4. The xfs_bmap_exact_minlen_extent_alloc() allocator can cause allocation of
   a directory block whose constituent fs blocks are from different AGs. This
   occurs because,
   - xfs_bmap_exact_minlen_extent_alloc() gets an AG which has atleast
     xfs_bmalloca->total free fs blocks.
   - However some of those free fs blocks do not correspond to one-block sized
     extents (NOTE: xfs/538 test fragments 90% of the fs free space).
   - Once the current AG runs out of one-block sized extents, we move onto the
     next AG. This happens because xfs_bmap_exact_minlen_extent_alloc() uses
     XFS_ALLOCTYPE_FIRST_AG as the allocation type and this in turn causes the
     allocator code to iterate across AGs to get free blocks.
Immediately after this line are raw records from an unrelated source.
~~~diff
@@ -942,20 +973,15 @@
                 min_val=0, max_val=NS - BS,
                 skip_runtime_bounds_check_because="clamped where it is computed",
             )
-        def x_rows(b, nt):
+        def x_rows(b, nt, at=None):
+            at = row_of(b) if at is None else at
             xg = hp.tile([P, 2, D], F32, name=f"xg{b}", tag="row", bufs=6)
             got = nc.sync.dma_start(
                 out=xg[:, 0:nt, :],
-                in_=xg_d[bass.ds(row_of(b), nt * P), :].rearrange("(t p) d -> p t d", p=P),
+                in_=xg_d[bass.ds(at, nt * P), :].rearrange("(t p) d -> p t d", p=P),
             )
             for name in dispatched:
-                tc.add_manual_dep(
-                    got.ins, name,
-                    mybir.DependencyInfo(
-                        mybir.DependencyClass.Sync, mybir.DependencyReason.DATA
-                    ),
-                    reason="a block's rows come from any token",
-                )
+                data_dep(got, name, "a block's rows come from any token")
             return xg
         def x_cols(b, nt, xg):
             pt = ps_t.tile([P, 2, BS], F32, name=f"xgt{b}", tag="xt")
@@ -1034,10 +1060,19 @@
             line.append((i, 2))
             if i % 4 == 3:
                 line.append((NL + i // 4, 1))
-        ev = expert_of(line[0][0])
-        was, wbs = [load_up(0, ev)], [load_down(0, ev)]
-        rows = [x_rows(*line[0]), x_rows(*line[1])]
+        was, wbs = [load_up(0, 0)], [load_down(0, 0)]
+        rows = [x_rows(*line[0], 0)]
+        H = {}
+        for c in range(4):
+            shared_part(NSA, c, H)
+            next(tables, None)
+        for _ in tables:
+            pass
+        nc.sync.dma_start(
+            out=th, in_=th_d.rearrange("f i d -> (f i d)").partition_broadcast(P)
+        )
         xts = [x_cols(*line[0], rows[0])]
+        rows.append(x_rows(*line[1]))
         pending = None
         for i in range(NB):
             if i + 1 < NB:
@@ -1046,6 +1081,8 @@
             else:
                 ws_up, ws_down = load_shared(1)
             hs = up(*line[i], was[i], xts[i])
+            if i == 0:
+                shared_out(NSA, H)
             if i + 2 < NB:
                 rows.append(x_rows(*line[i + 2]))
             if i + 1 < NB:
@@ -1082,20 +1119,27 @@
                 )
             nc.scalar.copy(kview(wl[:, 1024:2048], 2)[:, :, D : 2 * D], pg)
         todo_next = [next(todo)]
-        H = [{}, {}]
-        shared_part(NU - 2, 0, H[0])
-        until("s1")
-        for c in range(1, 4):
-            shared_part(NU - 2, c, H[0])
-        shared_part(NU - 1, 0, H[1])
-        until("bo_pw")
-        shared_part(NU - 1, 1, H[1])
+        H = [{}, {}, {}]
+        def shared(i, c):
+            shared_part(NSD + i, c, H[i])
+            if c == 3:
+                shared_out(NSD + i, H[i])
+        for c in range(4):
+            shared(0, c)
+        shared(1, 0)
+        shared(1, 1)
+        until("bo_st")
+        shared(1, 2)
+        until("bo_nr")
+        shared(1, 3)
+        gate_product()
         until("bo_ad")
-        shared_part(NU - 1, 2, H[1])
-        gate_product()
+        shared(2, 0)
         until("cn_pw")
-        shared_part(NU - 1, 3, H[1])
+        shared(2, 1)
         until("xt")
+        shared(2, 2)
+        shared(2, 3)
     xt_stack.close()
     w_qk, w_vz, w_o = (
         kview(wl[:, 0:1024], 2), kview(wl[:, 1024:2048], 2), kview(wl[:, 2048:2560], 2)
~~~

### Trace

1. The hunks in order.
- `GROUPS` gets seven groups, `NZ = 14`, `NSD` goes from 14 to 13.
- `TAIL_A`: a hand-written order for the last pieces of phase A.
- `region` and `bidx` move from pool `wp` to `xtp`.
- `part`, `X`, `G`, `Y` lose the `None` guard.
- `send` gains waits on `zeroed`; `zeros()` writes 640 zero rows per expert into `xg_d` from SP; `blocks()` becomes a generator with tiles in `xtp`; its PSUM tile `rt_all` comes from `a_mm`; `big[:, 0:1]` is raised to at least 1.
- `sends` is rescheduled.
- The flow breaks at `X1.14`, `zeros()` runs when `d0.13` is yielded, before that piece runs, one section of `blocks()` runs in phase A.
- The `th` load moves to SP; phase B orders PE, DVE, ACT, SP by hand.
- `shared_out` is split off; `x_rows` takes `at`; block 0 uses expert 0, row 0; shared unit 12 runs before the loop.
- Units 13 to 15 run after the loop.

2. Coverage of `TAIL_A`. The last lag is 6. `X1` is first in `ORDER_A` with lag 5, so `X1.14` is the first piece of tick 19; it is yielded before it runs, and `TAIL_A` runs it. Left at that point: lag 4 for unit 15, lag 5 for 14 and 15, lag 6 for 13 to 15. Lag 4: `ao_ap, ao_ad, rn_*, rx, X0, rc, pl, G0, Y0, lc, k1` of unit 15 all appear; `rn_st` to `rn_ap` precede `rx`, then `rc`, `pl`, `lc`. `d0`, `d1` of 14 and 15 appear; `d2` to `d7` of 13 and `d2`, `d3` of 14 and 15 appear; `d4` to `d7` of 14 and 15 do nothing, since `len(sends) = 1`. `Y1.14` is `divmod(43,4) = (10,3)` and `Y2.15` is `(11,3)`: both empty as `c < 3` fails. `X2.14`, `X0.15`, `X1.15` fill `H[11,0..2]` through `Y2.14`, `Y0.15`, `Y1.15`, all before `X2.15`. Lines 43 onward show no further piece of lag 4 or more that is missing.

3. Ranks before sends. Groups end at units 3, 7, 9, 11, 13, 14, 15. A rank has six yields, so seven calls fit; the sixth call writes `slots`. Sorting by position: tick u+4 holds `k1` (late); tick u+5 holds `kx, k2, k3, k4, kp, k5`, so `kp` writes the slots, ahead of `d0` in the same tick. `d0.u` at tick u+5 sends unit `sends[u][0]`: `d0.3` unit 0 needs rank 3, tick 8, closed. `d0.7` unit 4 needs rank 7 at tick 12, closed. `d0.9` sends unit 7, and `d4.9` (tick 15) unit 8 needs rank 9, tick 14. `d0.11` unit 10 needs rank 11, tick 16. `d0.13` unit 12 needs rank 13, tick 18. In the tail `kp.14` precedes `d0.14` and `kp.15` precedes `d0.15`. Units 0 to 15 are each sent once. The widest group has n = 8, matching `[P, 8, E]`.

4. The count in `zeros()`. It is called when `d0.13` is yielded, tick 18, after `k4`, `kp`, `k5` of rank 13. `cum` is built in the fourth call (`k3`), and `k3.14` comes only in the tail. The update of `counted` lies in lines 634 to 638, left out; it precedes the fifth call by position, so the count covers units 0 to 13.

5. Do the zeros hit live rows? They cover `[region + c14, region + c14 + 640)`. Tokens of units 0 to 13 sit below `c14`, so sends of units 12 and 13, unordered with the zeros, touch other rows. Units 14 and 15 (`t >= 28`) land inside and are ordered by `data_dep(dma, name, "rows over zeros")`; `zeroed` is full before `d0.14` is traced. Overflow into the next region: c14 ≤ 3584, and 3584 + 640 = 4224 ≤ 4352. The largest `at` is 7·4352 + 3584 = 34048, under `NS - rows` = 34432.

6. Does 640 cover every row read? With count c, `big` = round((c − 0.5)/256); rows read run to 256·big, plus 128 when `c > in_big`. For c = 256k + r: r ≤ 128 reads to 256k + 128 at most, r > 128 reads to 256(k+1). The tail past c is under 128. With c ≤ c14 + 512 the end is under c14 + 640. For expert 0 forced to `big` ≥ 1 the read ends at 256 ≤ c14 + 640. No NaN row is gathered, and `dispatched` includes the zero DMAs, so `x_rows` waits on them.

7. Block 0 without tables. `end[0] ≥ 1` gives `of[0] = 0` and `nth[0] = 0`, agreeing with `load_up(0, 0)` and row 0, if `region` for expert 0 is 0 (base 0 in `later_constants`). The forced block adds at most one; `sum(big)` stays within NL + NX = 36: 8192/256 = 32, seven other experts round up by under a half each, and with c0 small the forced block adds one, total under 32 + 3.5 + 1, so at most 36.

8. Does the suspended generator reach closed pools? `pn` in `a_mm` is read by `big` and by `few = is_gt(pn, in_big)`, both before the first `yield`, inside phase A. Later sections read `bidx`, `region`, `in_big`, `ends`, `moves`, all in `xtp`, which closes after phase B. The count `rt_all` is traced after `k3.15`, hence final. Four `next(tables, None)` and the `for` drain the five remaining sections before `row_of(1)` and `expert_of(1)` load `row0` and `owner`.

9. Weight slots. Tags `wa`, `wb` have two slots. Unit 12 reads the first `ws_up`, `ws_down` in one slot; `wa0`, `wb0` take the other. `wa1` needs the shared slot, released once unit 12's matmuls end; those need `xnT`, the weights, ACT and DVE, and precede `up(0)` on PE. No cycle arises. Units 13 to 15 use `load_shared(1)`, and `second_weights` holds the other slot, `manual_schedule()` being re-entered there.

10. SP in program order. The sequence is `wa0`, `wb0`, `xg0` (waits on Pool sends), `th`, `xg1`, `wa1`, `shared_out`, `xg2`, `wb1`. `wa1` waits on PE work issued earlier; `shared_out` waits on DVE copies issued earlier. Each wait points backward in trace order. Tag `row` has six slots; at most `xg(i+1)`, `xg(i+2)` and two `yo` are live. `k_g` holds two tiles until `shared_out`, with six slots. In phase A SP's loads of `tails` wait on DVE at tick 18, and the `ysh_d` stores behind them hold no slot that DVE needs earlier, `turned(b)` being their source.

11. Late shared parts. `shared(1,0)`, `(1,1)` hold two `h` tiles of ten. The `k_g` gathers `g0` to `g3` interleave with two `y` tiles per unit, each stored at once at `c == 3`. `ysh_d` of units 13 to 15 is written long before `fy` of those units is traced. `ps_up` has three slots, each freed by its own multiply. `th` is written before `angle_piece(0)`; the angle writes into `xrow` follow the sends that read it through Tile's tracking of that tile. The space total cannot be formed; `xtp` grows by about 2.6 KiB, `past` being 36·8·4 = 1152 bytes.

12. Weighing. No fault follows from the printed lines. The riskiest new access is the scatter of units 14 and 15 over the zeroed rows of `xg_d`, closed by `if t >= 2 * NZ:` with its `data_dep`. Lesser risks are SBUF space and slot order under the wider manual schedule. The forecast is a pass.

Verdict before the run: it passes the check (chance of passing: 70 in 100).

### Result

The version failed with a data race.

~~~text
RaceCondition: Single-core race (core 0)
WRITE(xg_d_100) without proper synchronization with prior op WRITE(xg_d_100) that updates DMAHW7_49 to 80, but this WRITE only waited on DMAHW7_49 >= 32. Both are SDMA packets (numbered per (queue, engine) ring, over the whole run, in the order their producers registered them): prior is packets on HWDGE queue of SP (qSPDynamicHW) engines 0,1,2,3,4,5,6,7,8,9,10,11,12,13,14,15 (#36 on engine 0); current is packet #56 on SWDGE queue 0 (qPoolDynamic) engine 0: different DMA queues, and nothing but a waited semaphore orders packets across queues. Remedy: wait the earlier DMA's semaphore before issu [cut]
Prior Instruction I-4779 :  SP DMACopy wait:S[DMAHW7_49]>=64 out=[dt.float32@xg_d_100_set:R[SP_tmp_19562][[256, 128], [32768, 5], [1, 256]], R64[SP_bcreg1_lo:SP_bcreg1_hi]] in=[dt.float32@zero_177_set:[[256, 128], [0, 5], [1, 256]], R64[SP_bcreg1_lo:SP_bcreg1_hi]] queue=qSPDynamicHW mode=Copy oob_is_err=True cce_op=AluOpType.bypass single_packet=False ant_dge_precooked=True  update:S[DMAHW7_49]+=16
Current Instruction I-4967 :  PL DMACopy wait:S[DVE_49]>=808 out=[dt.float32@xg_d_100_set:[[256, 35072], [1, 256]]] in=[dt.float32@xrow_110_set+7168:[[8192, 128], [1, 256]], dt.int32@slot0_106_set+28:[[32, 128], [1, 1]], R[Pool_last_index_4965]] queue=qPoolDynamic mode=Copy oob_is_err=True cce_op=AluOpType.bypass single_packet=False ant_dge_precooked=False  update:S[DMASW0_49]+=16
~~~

5. From code reading, I noticed that the scenario described in step #4 could
   also occur when using xfs_bmap_btalloc(). This happens when the filesystem
   is highly fragmented and is also running low on free space. In such a
   scenario, XFS_TRANS_LOWMODE is enabled causing xfs_bmap_btalloc() to
   execute the same sequence of steps described in step #4. This scenario
   (i.e. fragmented fs and running low on free space) is probably quite rare
   to occur in practice and hence this may be the reason as to why this
   problem was not observed earlier.

--
chandan